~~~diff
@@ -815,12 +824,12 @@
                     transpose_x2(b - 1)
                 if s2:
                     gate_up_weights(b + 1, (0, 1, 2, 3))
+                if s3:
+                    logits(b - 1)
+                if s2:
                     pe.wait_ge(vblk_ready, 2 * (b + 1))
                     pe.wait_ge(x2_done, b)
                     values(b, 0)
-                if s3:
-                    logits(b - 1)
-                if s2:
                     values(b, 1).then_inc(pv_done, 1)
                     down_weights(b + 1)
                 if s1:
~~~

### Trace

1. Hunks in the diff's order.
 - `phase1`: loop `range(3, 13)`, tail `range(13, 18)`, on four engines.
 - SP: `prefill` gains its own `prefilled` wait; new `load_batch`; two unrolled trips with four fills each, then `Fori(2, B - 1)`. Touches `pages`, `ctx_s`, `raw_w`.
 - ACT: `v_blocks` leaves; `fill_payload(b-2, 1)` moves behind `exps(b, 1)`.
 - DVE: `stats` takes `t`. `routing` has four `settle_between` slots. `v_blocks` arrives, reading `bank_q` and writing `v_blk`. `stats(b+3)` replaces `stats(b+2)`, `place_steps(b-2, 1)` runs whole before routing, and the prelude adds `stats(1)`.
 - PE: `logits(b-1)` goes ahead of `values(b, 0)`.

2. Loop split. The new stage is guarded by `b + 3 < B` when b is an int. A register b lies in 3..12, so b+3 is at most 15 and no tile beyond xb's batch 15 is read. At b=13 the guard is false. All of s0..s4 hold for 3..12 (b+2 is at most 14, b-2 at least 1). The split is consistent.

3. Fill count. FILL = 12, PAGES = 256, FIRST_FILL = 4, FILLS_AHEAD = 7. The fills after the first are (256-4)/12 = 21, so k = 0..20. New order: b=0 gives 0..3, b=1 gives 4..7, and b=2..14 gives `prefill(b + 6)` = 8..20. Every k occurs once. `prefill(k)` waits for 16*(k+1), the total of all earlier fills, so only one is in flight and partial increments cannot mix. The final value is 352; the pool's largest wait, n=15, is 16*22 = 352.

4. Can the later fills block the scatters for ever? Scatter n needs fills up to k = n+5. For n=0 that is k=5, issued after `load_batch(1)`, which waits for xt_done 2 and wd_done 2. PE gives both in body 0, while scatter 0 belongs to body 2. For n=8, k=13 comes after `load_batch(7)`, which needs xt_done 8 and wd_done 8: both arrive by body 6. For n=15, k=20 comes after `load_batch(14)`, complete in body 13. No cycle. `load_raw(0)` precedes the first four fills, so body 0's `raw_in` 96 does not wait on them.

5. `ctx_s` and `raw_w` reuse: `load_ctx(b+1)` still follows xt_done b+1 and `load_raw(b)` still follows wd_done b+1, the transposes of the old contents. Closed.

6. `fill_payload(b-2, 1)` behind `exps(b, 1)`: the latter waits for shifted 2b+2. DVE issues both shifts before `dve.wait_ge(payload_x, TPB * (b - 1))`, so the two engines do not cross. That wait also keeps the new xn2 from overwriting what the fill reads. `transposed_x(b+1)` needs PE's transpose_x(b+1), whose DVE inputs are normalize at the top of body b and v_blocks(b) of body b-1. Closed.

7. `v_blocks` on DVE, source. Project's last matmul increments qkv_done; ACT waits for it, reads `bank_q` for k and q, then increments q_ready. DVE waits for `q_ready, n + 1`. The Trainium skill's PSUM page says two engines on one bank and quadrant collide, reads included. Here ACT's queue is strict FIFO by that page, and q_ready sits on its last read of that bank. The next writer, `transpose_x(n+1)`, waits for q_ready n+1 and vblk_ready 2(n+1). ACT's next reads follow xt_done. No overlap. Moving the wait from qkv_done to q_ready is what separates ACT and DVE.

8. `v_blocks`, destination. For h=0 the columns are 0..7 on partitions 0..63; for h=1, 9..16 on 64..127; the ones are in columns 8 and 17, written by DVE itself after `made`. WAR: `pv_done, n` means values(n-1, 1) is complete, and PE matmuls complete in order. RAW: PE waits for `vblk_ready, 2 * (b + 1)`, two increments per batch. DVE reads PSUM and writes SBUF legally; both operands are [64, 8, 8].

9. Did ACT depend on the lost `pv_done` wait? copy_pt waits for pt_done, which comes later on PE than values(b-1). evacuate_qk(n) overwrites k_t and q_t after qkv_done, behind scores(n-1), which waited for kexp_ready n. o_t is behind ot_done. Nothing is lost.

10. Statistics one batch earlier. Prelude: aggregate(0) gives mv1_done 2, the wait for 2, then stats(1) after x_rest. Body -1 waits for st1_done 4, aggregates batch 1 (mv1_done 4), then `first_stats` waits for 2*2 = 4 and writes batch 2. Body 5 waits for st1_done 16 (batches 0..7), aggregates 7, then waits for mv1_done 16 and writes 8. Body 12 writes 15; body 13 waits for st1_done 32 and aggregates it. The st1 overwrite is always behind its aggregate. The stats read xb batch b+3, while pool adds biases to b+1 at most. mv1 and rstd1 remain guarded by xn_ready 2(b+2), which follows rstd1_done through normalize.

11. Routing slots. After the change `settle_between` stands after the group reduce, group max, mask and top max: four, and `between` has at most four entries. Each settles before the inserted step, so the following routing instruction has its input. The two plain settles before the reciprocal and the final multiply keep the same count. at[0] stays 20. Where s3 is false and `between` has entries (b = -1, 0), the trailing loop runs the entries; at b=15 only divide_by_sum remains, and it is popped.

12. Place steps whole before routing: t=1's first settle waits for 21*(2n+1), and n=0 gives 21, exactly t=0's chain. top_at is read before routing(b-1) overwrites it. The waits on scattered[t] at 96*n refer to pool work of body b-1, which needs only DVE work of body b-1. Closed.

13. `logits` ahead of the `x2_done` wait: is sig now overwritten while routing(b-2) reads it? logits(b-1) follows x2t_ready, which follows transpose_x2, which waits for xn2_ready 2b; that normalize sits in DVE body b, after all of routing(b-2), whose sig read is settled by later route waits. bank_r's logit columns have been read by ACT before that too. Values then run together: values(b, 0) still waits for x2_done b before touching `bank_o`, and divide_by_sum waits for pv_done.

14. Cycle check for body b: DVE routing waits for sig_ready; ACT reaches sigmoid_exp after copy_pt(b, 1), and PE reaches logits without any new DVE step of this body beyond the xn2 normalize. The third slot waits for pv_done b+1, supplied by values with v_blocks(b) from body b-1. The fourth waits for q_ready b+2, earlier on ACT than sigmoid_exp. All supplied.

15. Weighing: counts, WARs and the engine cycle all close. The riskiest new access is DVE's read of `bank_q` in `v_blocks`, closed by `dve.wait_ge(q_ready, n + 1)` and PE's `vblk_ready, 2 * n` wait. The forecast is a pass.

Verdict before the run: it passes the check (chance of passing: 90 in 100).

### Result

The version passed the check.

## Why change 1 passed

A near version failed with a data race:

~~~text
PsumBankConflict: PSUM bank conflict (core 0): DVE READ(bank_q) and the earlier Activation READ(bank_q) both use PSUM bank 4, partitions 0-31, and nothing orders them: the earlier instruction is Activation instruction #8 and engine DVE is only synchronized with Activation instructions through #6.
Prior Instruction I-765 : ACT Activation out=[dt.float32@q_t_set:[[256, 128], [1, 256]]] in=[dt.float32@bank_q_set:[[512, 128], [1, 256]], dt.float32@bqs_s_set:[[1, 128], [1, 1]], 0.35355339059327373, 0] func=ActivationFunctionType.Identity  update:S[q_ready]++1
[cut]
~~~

## [Exercise brief]
Line by line, retype the records with no changes.

## [Answer space]
~~~diff
@@ -815,12 +824,12 @@
                     transpose_x2(b - 1)
                 if s2:
                     gate_up_weights(b + 1, (0, 1, 2, 3))
+                if s3:
+                    logits(b - 1)
+                if s2:
                     pe.wait_ge(vblk_ready, 2 * (b + 1))
                     pe.wait_ge(x2_done, b)
                     values(b, 0)
-                if s3:
-                    logits(b - 1)
-                if s2:
                     values(b, 1).then_inc(pv_done, 1)
                     down_weights(b + 1)
                 if s1:
~~~

### Trace

1. Hunks in the diff's order.
 - `phase1`: loop `range(3, 13)`, tail `range(13, 18)`, on four engines.
 - SP: `prefill` gains its own `prefilled` wait; new `load_batch`; two unrolled trips with four fills each, then `Fori(2, B - 1)`. Touches `pages`, `ctx_s`, `raw_w`.
 - ACT: `v_blocks` leaves; `fill_payload(b-2, 1)` moves behind `exps(b, 1)`.
 - DVE: `stats` takes `t`. `routing` has four `settle_between` slots. `v_blocks` arrives, reading `bank_q` and writing `v_blk`. `stats(b+3)` replaces `stats(b+2)`, `place_steps(b-2, 1)` runs whole before routing, and the prelude adds `stats(1)`.
 - PE: `logits(b-1)` goes ahead of `values(b, 0)`.

2. Loop split. The new stage is guarded by `b + 3 < B` when b is an int. A register b lies in 3..12, so b+3 is at most 15 and no tile beyond xb's batch 15 is read. At b=13 the guard is false. All of s0..s4 hold for 3..12 (b+2 is at most 14, b-2 at least 1). The split is consistent.

3. Fill count. FILL = 12, PAGES = 256, FIRST_FILL = 4, FILLS_AHEAD = 7. The fills after the first are (256-4)/12 = 21, so k = 0..20. New order: b=0 gives 0..3, b=1 gives 4..7, and b=2..14 gives `prefill(b + 6)` = 8..20. Every k occurs once. `prefill(k)` waits for 16*(k+1), the total of all earlier fills, so only one is in flight and partial increments cannot mix. The final value is 352; the pool's largest wait, n=15, is 16*22 = 352.

4. Can the later fills block the scatters for ever? Scatter n needs fills up to k = n+5. For n=0 that is k=5, issued after `load_batch(1)`, which waits for xt_done 2 and wd_done 2. PE gives both in body 0, while scatter 0 belongs to body 2. For n=8, k=13 comes after `load_batch(7)`, which needs xt_done 8 and wd_done 8: both arrive by body 6. For n=15, k=20 comes after `load_batch(14)`, complete in body 13. No cycle. `load_raw(0)` precedes the first four fills, so body 0's `raw_in` 96 does not wait on them.

5. `ctx_s` and `raw_w` reuse: `load_ctx(b+1)` still follows xt_done b+1 and `load_raw(b)` still follows wd_done b+1, the transposes of the old contents. Closed.

6. `fill_payload(b-2, 1)` behind `exps(b, 1)`: the latter waits for shifted 2b+2. DVE issues both shifts before `dve.wait_ge(payload_x, TPB * (b - 1))`, so the two engines do not cross. That wait also keeps the new xn2 from overwriting what the fill reads. `transposed_x(b+1)` needs PE's transpose_x(b+1), whose DVE inputs are normalize at the top of body b and v_blocks(b) of body b-1. Closed.

7. `v_blocks` on DVE, source. Project's last matmul increments qkv_done; ACT waits for it, reads `bank_q` for k and q, then increments q_ready. DVE waits for `q_ready, n + 1`. The Trainium skill's PSUM page says two engines on one bank and quadrant collide, reads included. Here ACT's queue is strict FIFO by that page, and q_ready sits on its last read of that bank. The next writer, `transpose_x(n+1)`, waits for q_ready n+1 and vblk_ready 2(n+1). ACT's next reads follow xt_done. No overlap. Moving the wait from qkv_done to q_ready is what separates ACT and DVE.

8. `v_blocks`, destination. For h=0 the columns are 0..7 on partitions 0..63; for h=1, 9..16 on 64..127; the ones are in columns 8 and 17, written by DVE itself after `made`. WAR: `pv_done, n` means values(n-1, 1) is complete, and PE matmuls complete in order. RAW: PE waits for `vblk_ready, 2 * (b + 1)`, two increments per batch. DVE reads PSUM and writes SBUF legally; both operands are [64, 8, 8].

9. Did ACT depend on the lost `pv_done` wait? copy_pt waits for pt_done, which comes later on PE than values(b-1). evacuate_qk(n) overwrites k_t and q_t after qkv_done, behind scores(n-1), which waited for kexp_ready n. o_t is behind ot_done. Nothing is lost.

10. Statistics one batch earlier. Prelude: aggregate(0) gives mv1_done 2, the wait for 2, then stats(1) after x_rest. Body -1 waits for st1_done 4, aggregates batch 1 (mv1_done 4), then `first_stats` waits for 2*2 = 4 and writes batch 2. Body 5 waits for st1_done 16 (batches 0..7), aggregates 7, then waits for mv1_done 16 and writes 8. Body 12 writes 15; body 13 waits for st1_done 32 and aggregates it. The st1 overwrite is always behind its aggregate. The stats read xb batch b+3, while pool adds biases to b+1 at most. mv1 and rstd1 remain guarded by xn_ready 2(b+2), which follows rstd1_done through normalize.

11. Routing slots. After the change `settle_between` stands after the group reduce, group max, mask and top max: four, and `between` has at most four entries. Each settles before the inserted step, so the following routing instruction has its input. The two plain settles before the reciprocal and the final multiply keep the same count. at[0] stays 20. Where s3 is false and `between` has entries (b = -1, 0), the trailing loop runs the entries; at b=15 only divide_by_sum remains, and it is popped.

12. Place steps whole before routing: t=1's first settle waits for 21*(2n+1), and n=0 gives 21, exactly t=0's chain. top_at is read before routing(b-1) overwrites it. The waits on scattered[t] at 96*n refer to pool work of body b-1, which needs only DVE work of body b-1. Closed.

13. `logits` ahead of the `x2_done` wait: is sig now overwritten while routing(b-2) reads it? logits(b-1) follows x2t_ready, which follows transpose_x2, which waits for xn2_ready 2b; that normalize sits in DVE body b, after all of routing(b-2), whose sig read is settled by later route waits. bank_r's logit columns have been read by ACT before that too. Values then run together: values(b, 0) still waits for x2_done b before touching `bank_o`, and divide_by_sum waits for pv_done.

14. Cycle check for body b: DVE routing waits for sig_ready; ACT reaches sigmoid_exp after copy_pt(b, 1), and PE reaches logits without any new DVE step of this body beyond the xn2 normalize. The third slot waits for pv_done b+1, supplied by values with v_blocks(b) from body b-1. The fourth waits for q_ready b+2, earlier on ACT than sigmoid_exp. All supplied.

15. Weighing: counts, WARs and the engine cycle all close. The riskiest new access is DVE's read of `bank_q` in `v_blocks`, closed by `dve.wait_ge(q_ready, n + 1)` and PE's `vblk_ready, 2 * n` wait. The forecast is a pass.

Verdict before the run: it passes the check (chance of passing: 90 in 100).

### Result

The version passed the check.

## Why change 1 passed

A near version failed with a data race:

~~~text
PsumBankConflict: PSUM bank conflict (core 0): DVE READ(bank_q) and the earlier Activation READ(bank_q) both use PSUM bank 4, partitions 0-31, and nothing orders them: the earlier instruction is Activation instruction #8 and engine DVE is only synchronized with Activation instructions through #6.
Prior Instruction I-765 : ACT Activation out=[dt.float32@q_t_set:[[256, 128], [1, 256]]] in=[dt.float32@bank_q_set:[[512, 128], [1, 256]], dt.float32@bqs_s_set:[[1, 128], [1, 1]], 0.35355339059327373, 0] func=ActivationFunctionType.Identity  update:S[q_ready]++1
[cut]
~~~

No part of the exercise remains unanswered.